Today, most people obtain most of their information online from a corporate-dominated global "infosphere" where AI is rapidly expanding. AI applications produce responses based on the information they are given to work with. That information is overwhelmingly from commercial, government, academic, and mainstream-media sources. Inevitably then, AI summaries, articles, reports, and other output tend to reflect what Julian Bond once referred to as the, "Master Narrative" of the Civil Rights Movement — and by extension all progressive, popular, social struggles.

Until recently, students, researchers and the general public used search engines to provide lists of information sources. Now, more and more they are simply relying on some kind of AI summary. New data shows that 50% of all Google searches now result in Zero Clicks on links to web pages because users simply accept what the AI feeds them and look no deeper. It seems likely to us that this trend may significantly reduce the number of visitors using this CRMA website which was (and still is) built to provide our alternative to the Master Narrative.

Google (Alphabet), Facebook (Meta), Amazon, Microsoft, Apple, and the other online behemoths once promoted themselves as gateways to our collective memory. Now they are increasingly acting as gate-keepers who determine what information users can actually find. And also what information is entirely unfindable at all because they decide what to index — and that which they choose not to index cannot be found no matter how sophisticated your query.

More and more, Big-Tech is prioritizing search results that lead users to their own internal, ad-saturated videos, news, maps, shopping, travel, and other services. In effect, they are creating corporate walled-gardens instead of what they once touted as the, "information super-highway." In earlier eras, Spain, England, France, and the U.S. colonized the globe, capturing nations, restricting their trade, controlling education systems, and shaping entire cultures for their own benefit. Now it seems as if the trans-national technology titans are colonizing the digital infosphere into competing online spheres of influence and domination.

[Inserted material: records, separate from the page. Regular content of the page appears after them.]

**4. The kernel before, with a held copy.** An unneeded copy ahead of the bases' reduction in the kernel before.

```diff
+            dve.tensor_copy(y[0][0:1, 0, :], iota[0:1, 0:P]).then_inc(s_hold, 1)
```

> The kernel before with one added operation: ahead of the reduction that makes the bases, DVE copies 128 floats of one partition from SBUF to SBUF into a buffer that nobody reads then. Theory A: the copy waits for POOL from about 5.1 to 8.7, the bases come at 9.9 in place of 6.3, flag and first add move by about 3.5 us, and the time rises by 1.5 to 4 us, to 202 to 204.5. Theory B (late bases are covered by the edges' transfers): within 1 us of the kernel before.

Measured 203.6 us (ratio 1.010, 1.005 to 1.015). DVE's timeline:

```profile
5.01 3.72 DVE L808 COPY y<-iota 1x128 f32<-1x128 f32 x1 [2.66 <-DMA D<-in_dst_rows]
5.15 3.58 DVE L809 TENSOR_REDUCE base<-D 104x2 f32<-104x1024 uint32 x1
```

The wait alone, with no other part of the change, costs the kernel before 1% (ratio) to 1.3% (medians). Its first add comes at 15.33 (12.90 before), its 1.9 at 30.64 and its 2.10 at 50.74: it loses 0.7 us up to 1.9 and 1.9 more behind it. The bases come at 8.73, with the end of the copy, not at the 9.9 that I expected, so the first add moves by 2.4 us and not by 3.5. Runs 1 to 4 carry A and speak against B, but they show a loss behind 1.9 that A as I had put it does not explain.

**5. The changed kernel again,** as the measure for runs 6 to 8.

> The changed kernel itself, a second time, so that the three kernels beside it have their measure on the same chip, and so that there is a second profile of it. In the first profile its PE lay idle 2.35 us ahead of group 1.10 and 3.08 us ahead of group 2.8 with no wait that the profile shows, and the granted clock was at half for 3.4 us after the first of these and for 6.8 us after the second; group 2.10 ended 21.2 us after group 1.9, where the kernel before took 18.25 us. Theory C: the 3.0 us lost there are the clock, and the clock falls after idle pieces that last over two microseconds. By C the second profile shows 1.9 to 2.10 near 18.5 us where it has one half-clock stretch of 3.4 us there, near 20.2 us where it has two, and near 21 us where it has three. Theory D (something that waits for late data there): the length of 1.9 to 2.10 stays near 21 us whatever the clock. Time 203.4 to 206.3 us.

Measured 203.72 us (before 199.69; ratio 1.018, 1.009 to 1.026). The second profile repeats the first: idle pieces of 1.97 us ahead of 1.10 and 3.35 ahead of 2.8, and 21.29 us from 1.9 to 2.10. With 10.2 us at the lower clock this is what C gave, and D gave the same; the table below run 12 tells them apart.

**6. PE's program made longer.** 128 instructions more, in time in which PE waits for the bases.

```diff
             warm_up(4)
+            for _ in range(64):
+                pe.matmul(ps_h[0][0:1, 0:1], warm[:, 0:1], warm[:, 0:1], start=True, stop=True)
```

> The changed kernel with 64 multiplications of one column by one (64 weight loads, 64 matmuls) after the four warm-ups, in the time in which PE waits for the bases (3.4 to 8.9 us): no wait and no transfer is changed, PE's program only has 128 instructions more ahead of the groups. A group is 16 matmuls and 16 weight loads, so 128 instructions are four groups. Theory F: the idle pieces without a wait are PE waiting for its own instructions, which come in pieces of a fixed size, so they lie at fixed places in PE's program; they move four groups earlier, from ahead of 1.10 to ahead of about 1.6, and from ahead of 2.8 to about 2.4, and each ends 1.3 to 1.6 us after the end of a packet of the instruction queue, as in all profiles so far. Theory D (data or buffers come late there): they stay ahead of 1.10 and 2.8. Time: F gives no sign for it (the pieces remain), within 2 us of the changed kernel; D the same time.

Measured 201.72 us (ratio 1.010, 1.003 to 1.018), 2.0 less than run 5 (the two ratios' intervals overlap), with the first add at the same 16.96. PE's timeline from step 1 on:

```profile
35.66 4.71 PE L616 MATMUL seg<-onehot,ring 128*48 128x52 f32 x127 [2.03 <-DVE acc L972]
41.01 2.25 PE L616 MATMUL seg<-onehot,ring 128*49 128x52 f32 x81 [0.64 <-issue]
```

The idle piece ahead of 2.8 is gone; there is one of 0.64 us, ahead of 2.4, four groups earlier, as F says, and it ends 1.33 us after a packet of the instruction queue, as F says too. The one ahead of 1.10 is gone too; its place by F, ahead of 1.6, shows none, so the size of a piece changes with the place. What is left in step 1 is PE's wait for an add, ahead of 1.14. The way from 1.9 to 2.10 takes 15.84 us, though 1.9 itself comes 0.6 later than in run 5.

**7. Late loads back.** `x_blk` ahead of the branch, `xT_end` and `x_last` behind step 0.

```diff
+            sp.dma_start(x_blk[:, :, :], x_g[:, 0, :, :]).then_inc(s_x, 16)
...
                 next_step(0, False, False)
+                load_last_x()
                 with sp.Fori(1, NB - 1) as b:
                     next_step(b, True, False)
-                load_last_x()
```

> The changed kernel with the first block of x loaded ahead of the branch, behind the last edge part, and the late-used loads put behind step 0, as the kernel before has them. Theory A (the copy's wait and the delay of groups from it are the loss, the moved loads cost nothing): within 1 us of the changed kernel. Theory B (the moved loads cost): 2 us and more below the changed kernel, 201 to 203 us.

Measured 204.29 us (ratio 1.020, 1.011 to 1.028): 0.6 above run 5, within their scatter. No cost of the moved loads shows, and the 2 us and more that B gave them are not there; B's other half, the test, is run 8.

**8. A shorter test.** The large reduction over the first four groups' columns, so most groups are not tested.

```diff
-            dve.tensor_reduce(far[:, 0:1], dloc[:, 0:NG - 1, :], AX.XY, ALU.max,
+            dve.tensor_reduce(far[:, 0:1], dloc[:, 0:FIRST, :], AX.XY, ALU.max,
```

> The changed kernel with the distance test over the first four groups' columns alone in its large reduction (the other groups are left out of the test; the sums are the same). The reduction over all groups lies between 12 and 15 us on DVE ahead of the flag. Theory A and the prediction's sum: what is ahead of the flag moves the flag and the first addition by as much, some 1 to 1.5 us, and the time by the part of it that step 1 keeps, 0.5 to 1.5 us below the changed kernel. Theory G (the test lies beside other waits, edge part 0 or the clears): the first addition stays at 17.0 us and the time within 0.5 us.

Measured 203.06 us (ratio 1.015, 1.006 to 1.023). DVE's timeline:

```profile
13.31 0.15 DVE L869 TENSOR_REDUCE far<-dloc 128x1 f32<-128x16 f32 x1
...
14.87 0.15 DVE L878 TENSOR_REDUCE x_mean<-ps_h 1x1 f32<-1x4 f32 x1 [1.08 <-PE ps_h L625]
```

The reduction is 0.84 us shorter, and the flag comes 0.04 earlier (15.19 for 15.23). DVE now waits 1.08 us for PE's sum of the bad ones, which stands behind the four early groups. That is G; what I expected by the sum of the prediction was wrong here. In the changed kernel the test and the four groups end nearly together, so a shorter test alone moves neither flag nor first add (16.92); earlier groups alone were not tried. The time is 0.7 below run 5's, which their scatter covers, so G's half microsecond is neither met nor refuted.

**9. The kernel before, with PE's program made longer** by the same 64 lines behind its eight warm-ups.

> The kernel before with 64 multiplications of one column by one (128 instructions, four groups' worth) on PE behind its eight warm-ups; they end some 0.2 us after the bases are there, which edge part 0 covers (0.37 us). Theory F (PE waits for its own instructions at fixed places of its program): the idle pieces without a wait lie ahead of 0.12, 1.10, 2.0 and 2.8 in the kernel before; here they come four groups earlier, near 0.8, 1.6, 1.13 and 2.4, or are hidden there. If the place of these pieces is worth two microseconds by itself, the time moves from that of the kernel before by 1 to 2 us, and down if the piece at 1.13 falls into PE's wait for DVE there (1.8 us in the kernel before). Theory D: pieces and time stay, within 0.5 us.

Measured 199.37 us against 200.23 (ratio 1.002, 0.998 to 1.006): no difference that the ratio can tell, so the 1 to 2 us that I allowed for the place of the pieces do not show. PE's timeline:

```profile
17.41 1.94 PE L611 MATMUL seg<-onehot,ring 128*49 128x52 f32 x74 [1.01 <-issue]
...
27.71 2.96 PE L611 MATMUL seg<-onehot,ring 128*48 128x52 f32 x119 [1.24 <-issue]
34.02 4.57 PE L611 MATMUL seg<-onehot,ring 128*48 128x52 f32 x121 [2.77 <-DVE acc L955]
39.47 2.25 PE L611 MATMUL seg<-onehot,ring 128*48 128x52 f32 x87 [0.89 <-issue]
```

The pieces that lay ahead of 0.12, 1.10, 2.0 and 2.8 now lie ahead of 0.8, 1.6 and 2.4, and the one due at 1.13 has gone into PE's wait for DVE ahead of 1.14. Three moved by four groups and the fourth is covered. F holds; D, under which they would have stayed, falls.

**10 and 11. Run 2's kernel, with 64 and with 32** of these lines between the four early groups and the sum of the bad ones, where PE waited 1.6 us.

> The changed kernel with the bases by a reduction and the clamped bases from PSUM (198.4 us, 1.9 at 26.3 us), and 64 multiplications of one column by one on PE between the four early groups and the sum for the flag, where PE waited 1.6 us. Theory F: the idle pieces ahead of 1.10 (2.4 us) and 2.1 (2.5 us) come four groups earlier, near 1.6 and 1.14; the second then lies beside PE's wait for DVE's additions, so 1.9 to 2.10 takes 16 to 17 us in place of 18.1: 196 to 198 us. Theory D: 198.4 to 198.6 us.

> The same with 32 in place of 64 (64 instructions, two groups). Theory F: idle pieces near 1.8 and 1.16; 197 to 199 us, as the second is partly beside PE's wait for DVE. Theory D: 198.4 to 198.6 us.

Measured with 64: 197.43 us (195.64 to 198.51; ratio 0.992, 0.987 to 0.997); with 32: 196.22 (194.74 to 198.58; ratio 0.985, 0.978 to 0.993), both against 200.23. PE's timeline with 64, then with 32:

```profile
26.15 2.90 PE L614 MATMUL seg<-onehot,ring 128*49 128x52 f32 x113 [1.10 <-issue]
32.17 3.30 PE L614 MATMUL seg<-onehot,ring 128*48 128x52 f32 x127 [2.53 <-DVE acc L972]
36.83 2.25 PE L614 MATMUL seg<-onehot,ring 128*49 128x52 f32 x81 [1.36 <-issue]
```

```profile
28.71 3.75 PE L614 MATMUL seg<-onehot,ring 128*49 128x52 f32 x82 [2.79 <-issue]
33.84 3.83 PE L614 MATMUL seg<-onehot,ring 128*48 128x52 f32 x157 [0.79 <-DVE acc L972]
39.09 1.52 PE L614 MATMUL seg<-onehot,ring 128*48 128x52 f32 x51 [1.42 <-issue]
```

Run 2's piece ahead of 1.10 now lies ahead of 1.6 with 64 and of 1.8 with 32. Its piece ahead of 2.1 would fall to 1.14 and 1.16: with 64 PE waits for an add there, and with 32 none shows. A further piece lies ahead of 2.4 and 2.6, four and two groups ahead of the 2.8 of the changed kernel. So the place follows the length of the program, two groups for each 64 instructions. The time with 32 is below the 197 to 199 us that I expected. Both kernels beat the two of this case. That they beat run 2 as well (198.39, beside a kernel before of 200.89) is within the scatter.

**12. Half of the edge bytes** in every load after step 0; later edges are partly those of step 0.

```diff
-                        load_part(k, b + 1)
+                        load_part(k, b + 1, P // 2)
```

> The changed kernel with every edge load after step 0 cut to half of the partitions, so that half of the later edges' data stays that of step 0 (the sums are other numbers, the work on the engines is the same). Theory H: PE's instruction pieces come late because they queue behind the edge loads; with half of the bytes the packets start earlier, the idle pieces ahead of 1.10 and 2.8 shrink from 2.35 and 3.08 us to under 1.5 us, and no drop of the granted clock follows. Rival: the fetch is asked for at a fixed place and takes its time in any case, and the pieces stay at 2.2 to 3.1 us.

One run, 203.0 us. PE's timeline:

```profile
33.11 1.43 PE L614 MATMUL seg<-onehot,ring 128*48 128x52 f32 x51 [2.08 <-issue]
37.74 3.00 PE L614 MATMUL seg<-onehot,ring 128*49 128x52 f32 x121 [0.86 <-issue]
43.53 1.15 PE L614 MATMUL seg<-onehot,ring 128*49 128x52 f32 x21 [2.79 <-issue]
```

Obviously, this does not fill us with enthusiasm. We remain committed to freely-providing to everyone an up-from-below, inside-out, and lives-lived, perspective on the Civil Rights and other freedom and social-justice movements that shaped — and continue to shape — American history and culture to this day. To that end, we of the Civil Rights Movement Archive and our Sister organizations are collaborating together to build a Movement History Initiative (MHI) that will preserve, expand, and freely provide an information alternative.

Please Donate.
With a Little Help From Our Friends,
We'll keep on keeping on.

Ever since we established the CRMA (originally known as "CRMVet") in 1999, it has been almost entirely funded by personal donations from Freedom Movement veterans and individual supporters. We carry on this work with almost zero institutional support, foundation grants, or philanthropic contributions. So if you find our CRMA site useful and worthy, please click donate to keep us alive and growing. You can donate via check, your bank's Bill Pay service, or PayPal. Thank you for anything you are able to contribute.

Our Sister Sites

SNCC Legacy Project (SLP). SLP preserves and extends SNCC's legacy. Although SNCC the organization no longer exists, we believe that its legacy continues and needs to be brought forward in ways that continue the struggle for freedom, justice and equality today.
SNCC Digital Gateway (SDG). A joint project of SLP and Duke University, SDG tells the story of how young activists in SNCC united with local people in the South to build a grassroots movement for change that empowered the Black community and transformed the nation.
Black Power Chronicles. The SNCC Legacy Project created the Black Power Chronicles (BPC) in 2015 to help fill the informational void that exists in our historical record about the impact of the Black Power Movement in local communities throughout America.
SCOPE 50. Preserving Civil Rights and the Story of Voting. Website of SCLC/SCOPE project activists.
Veterans of the Mississippi Civil Rights Movement. Empowering the next generation, passing it on to carry it on by preserving the history of the Mississippi Movement.
Movement History Initiative. Telling the Civil Rights and other social-justice stories from the ground up and the inside out. A collaboration among veterans of the Freedom Movement of the 1950-1906s and today's activists and grassroots organizations.
Teaching for Change and Zinn Education Project. Provides teachers and parents with the tools to create schools where students learn to read, write, and change the world by promoting and supporting the teaching of people's history in middle and high school classrooms across the country.

Announcements

Borrowed Land, Stolen Labor, and the Holy Spirit: The Struggle for Power and Equality in Holmes County, Mississippi, by Diane T. Feldman. University Press of Mississippi. 2025. Chronicles the profound history of a low-income county that became a pivotal site for Delta organizing during the Civil Rights Fovement.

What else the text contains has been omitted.